The exception is Cate Blanchett, marvelously transforming herself into a haunted creature traumatized by the war, who could fit right into a Hollywood classic alongside Marlene Dietrich or Ingrid Bergman.

“The Good German” casts Clooney as war correspondent Jake Geismar, who ran The Associated Press bureau in Berlin before the war and has returned to cover the Potsdam conference where Harry Truman, Winston Churchill and Josef Stalin are meeting.

His Army driver, Cpl. Tully (Maguire), is a fast-talking Midwesterner who tries to ooze charm but clearly is a slimeball, lying, cheating, stealing and trading whatever he can on the black market.

Conveniently, Tully’s girlfriend is Lena Brandt (Blanchett), Jake’s old flame. Already having trouble reconciling the Berlin he once knew with the ruins around him and the opportunism and political maneuvering among the city’s U.S. and Soviet overseers, Jake is floored at the change in Lena, who seems a ghost of her former self and speaks of her guilt for having survived.

Jake is hurled into the center of a murder that neither the Americans or Russians seem to want solved. Investigating on his own, Jake is drawn into the tug-of-war between the victors for one of the war’s most valuable spoils: Control of German scientists who will become integral in the coming Cold War.

To simulate the look and texture of classic film noir, Soderbergh used vintage camera lenses and shot on a Hollywood backlot rather than dashing off to real locations. He also used old-school process shots, inserting the actors in front of backlit scenery.

Soderbergh mixed those throwback methods with dialogue heavy on obscenities, his idea being, what would happen if you blended the look of Hollywood past with harsh language that never would have passed the censors back then?

The result is a bit jarring but not very interesting. It’s not as if we’re suddenly hearing Humphrey Bogart dropping F-bombs. These are recognizably modern performers talking the way we’ve heard them talk before in R-rated flicks.

Where “The Good German” really confounds is in its seemingly sloppy use of light and dark. Composition of shadows were so precise in many glorious old black-and-white films that they looked practically etched onto the screen.

Here, the shadows are so amorphous and omnipresent, they’re distracting. Old film noir often might place an actor’s face in darkness for effect at a pivotal moment, but in “The Good German,” the performers often are swallowed in shadow.

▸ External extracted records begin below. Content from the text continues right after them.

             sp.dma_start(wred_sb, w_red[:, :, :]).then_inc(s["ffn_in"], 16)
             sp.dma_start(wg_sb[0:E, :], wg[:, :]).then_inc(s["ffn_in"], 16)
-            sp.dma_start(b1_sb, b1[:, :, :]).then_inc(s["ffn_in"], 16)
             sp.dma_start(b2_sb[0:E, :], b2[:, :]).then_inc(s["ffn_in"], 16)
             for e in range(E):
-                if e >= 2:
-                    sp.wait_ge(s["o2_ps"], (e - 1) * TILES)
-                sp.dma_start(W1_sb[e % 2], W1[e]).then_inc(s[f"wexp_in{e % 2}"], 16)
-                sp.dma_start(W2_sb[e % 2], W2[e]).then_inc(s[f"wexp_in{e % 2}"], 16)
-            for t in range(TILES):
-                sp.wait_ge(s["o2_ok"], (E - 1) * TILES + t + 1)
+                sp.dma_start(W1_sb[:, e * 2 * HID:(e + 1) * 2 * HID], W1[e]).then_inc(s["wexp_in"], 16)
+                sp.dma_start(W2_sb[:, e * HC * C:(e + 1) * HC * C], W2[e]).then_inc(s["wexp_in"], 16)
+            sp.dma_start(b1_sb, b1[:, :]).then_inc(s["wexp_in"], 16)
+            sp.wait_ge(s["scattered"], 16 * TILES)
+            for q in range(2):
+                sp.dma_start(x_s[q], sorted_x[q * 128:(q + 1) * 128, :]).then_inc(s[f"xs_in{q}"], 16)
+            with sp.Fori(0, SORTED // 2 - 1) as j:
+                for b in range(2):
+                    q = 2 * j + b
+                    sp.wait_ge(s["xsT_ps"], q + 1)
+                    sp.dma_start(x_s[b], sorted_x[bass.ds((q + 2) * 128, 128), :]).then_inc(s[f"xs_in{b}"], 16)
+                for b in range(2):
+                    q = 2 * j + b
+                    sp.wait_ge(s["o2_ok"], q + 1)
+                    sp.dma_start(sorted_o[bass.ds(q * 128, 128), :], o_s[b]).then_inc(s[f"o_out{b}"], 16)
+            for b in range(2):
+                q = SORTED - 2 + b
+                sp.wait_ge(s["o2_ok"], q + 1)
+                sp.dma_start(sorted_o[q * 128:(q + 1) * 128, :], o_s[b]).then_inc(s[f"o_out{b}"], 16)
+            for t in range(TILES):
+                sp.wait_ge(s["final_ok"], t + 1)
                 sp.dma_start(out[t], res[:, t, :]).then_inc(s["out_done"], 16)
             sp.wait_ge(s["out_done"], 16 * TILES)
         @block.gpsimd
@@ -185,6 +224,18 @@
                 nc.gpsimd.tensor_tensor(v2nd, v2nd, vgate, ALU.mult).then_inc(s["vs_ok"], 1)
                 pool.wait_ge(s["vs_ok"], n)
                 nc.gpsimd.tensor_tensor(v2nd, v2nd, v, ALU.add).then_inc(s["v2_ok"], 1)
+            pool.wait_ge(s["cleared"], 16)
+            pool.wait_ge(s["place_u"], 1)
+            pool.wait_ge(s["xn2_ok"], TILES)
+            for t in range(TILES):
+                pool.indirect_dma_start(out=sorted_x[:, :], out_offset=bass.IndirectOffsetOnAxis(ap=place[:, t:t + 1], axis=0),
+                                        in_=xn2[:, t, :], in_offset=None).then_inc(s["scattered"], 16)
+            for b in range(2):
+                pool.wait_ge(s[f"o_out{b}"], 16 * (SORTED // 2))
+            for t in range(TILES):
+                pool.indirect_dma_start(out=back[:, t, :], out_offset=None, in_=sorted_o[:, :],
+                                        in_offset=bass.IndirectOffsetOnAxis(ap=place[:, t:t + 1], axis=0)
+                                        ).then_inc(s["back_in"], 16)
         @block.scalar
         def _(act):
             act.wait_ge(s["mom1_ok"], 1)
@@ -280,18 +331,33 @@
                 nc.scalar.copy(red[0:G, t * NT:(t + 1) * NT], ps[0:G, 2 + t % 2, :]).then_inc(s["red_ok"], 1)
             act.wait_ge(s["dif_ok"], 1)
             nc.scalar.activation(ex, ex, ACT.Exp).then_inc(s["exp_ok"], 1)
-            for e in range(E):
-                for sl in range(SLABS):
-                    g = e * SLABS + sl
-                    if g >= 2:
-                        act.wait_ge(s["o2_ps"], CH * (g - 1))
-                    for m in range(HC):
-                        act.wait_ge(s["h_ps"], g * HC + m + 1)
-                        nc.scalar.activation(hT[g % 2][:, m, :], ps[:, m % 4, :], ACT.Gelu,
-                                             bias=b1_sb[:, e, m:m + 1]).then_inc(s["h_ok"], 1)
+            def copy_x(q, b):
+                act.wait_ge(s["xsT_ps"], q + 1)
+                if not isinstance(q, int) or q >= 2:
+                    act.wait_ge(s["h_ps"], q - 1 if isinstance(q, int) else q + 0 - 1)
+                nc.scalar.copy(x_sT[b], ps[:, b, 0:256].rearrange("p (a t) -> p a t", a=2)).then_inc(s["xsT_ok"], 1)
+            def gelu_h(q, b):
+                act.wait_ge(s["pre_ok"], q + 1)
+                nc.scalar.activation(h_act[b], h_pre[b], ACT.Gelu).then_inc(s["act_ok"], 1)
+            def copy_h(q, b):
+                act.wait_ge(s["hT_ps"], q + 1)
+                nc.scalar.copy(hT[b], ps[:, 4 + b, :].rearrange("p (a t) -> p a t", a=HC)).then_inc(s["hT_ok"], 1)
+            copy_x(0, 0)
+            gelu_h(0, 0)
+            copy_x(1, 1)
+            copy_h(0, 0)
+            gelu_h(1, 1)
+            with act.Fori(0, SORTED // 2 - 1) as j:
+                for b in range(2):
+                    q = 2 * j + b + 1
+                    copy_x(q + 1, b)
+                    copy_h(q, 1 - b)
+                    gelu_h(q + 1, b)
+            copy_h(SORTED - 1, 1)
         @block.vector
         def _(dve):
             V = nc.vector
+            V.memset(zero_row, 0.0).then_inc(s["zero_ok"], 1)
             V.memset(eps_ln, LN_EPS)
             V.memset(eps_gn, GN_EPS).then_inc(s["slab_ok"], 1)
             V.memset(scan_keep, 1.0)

Soderbergh’s a meticulous filmmaker, so he must have had a reason. Yet the pervasive shadows are bothersome enough to yank viewers out of the story again and again.

Blanchett is magnificent, but Clooney is nearly as somber as he was in Soderbergh’s sci-fi dud “Solaris.” Maguire, whether because of his innate boyishness or the imprint of his heroic “Spider-Man” persona, just lacks the weight to play a bad guy.

Beau Bridges, Ravil Isyanov, Robin Weigert and Leland Orser round out a supporting cast that’s solid but uninspired.

The film-noir trappings make you long for some rascals among the bit players. Where would Bogart be if he didn’t have foxy comrades such as Claude Rains, Sydney Greenstreet or Peter Lorre to play off of?